Consider for a moment the prospect of being arrested for your Christian faith. You are a single mother or father of three young children—three young daughters. You are forced to decide between two choices: The first is to have your daughters executed before your eyes—one after the other. The second is to publicly deny Christ, offering worship to a false god instead.
What do you do? Do you watch the life drain from the faces of your precious children, as they cry for mercy? Or do you deny Christ? It isn’t easy to even thinkabout such a horrifying scenario, and many of us would like to believe we’d have the spiritual fortitude to make the right choice.
But would we? Would our clergy or spiritual fathers? Would our spouses and closest family members, those who we look to for not only guidance but also emotional, psychical, and spiritual strength?
During the persecution of the Roman Emperor Hadrian (ca. A.D. 126), a mother named Sophia was actually faced with this decision: to let her daughters be killed, or to deny Christ and worship Hadrian. As converts to Christianity in Italy, Saint Sophia and her three daughters—Pistis, Elpida, and Agape, ages twelve, ten, and nine—were granted to suffer for their faith. Sophia had to watch as her daughters, from oldest to youngest, were slowly tortured and then beheaded. After three days of mourning at their tombs, Sophia herself reposed in Christ.
Can you imagine the suffering? The horror? As a parent, I can barely stand to ponder it. And yet, this is why we need the Saints. This is why we need their examples, not only as a reminder of how to live for Christ, but even as a stark reminder of how to die—how to suffer with Christ as co-heirs of our eternal inheritance in him.
With Saint Sophia, we don’t have to wonder what we or anyone else might do. We don’t have to see our faith and hope scandalized by the wrong—albeit staggeringly difficult—choices of another. We don’t have to let our confidence sink to the depths as we are faced with our own persecution or suffering in the here-and-now; in the confusing tension between the already and not-yet.
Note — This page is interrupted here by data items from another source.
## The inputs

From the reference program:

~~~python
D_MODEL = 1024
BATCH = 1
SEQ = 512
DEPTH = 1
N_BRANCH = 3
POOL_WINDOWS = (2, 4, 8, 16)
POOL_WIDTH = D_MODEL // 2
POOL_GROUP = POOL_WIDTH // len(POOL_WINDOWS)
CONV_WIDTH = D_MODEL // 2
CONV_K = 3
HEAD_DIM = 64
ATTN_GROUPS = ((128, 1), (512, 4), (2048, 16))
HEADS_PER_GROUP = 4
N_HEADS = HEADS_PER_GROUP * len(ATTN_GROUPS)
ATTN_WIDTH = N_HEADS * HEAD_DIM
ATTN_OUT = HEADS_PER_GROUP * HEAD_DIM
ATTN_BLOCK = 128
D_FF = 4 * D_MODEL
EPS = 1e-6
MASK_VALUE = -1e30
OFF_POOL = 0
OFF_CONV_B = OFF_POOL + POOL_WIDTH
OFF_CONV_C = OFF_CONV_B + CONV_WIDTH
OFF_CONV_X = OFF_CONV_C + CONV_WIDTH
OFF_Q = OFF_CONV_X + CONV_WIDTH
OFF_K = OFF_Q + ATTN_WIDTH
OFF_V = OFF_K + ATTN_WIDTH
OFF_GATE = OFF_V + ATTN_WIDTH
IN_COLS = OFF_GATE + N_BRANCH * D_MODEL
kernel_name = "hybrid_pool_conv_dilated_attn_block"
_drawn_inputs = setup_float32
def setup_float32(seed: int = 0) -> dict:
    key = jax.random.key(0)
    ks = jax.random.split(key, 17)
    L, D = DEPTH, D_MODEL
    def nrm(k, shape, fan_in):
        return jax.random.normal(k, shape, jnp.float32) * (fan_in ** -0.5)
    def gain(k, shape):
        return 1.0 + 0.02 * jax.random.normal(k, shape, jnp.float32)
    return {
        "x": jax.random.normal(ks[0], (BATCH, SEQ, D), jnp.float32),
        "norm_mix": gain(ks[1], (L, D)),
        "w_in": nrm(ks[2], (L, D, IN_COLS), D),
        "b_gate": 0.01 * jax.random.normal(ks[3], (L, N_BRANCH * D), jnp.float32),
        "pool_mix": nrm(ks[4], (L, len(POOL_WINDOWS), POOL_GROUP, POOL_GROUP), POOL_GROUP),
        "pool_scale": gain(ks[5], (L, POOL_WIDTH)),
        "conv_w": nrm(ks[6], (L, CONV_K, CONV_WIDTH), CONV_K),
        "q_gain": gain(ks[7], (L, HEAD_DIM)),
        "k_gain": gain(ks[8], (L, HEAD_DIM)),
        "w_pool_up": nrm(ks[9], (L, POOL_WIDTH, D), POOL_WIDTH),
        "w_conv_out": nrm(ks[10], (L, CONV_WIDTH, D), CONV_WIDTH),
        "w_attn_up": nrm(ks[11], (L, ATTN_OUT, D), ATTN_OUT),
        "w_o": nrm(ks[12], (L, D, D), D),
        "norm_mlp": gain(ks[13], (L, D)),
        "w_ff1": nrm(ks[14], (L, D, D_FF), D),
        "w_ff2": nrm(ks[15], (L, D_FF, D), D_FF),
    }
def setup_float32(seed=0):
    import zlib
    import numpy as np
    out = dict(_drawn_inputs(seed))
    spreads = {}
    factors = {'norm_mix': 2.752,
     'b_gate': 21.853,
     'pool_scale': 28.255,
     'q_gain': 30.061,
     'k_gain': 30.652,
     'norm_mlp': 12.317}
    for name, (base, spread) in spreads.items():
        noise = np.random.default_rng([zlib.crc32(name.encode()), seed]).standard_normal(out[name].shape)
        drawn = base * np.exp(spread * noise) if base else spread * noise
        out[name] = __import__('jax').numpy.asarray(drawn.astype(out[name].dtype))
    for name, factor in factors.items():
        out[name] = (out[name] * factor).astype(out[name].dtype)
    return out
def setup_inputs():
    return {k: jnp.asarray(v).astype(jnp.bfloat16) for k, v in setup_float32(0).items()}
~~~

With Saint Sophia, and the horrors she endured for the sake of not only her own salvation, but that of her triumphant, martyr daughters, what situation in our lives is beyond her intercessions? What difficult circumstances will we face that she couldn’t herself understand, or with which she couldn’t empathize?
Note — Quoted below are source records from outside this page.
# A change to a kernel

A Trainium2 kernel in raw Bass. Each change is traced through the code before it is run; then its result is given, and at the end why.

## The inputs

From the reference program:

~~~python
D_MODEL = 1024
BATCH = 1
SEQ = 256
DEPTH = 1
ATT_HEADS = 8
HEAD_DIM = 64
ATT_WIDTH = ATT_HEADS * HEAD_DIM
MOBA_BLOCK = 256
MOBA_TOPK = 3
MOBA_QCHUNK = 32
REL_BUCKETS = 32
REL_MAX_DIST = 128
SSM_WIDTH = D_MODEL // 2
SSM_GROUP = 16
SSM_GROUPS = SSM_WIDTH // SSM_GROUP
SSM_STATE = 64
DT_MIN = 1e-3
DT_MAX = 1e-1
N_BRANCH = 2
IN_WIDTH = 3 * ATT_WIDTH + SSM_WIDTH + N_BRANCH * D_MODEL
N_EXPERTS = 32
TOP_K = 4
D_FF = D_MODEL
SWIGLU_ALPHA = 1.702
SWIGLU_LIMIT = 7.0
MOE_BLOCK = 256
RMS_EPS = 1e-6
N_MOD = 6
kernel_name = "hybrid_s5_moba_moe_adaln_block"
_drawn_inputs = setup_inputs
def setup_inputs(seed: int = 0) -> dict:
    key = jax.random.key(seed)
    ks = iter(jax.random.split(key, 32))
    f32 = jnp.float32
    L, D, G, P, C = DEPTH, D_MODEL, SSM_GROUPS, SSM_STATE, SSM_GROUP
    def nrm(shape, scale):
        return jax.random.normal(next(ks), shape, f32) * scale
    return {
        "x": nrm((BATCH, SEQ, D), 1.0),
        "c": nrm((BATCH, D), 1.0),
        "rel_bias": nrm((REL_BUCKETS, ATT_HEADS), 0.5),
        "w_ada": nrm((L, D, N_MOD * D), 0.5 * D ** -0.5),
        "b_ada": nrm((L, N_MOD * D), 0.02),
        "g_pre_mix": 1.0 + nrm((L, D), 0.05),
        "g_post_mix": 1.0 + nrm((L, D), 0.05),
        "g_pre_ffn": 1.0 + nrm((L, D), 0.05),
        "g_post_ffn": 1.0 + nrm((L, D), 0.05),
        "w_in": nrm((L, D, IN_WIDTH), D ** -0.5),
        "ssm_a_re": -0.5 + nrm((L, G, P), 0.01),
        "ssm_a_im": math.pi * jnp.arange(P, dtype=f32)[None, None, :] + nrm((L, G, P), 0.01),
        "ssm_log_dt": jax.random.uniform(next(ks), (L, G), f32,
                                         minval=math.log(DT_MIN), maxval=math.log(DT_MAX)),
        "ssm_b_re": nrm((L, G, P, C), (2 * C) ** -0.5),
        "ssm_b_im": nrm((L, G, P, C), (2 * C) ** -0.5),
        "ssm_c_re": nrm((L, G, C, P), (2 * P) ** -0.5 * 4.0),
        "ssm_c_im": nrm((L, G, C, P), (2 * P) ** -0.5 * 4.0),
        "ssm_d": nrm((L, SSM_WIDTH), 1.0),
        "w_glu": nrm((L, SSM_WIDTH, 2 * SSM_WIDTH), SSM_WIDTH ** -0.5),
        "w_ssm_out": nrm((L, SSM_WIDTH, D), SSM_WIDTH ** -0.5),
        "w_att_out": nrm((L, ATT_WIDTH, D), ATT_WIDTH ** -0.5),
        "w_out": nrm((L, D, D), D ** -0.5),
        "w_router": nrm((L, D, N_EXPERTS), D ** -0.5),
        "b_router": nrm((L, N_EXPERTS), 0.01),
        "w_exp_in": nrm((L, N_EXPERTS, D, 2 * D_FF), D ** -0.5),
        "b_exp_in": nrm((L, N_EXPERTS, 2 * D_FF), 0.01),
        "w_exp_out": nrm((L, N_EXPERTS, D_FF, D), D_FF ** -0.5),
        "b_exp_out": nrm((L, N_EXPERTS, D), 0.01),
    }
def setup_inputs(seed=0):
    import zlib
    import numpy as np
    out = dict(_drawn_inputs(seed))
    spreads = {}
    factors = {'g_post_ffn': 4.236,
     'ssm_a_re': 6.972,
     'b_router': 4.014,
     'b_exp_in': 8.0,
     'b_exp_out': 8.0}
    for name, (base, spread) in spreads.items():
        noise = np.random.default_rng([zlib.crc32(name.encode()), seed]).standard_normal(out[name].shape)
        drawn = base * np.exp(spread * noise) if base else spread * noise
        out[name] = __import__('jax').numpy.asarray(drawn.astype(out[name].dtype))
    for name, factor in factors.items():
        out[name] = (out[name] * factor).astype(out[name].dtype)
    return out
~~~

This is why we honor Saints like Sophia; this is why we ask for her holy prayers, and the prayers of her three righteous daughters—daughters who perished so young, but are yet victorious over death itself in the risen Jesus Christ. We have assurance that the prayers of the righteous are powerfully effective (James 5:16), and there are none more righteous than the Saints.
Again, we honor the Saints because they have endured to the end. As those who have finished the race, they wisely pray that our every step might be guided to the finish. Because they have finished the race set before them, they are now resting in the glory of Christ in heaven—in the very presence of the all-holy and blessed Trinity. A place where there is no sickness or suffering, no sorrow or sadness, no death or disease.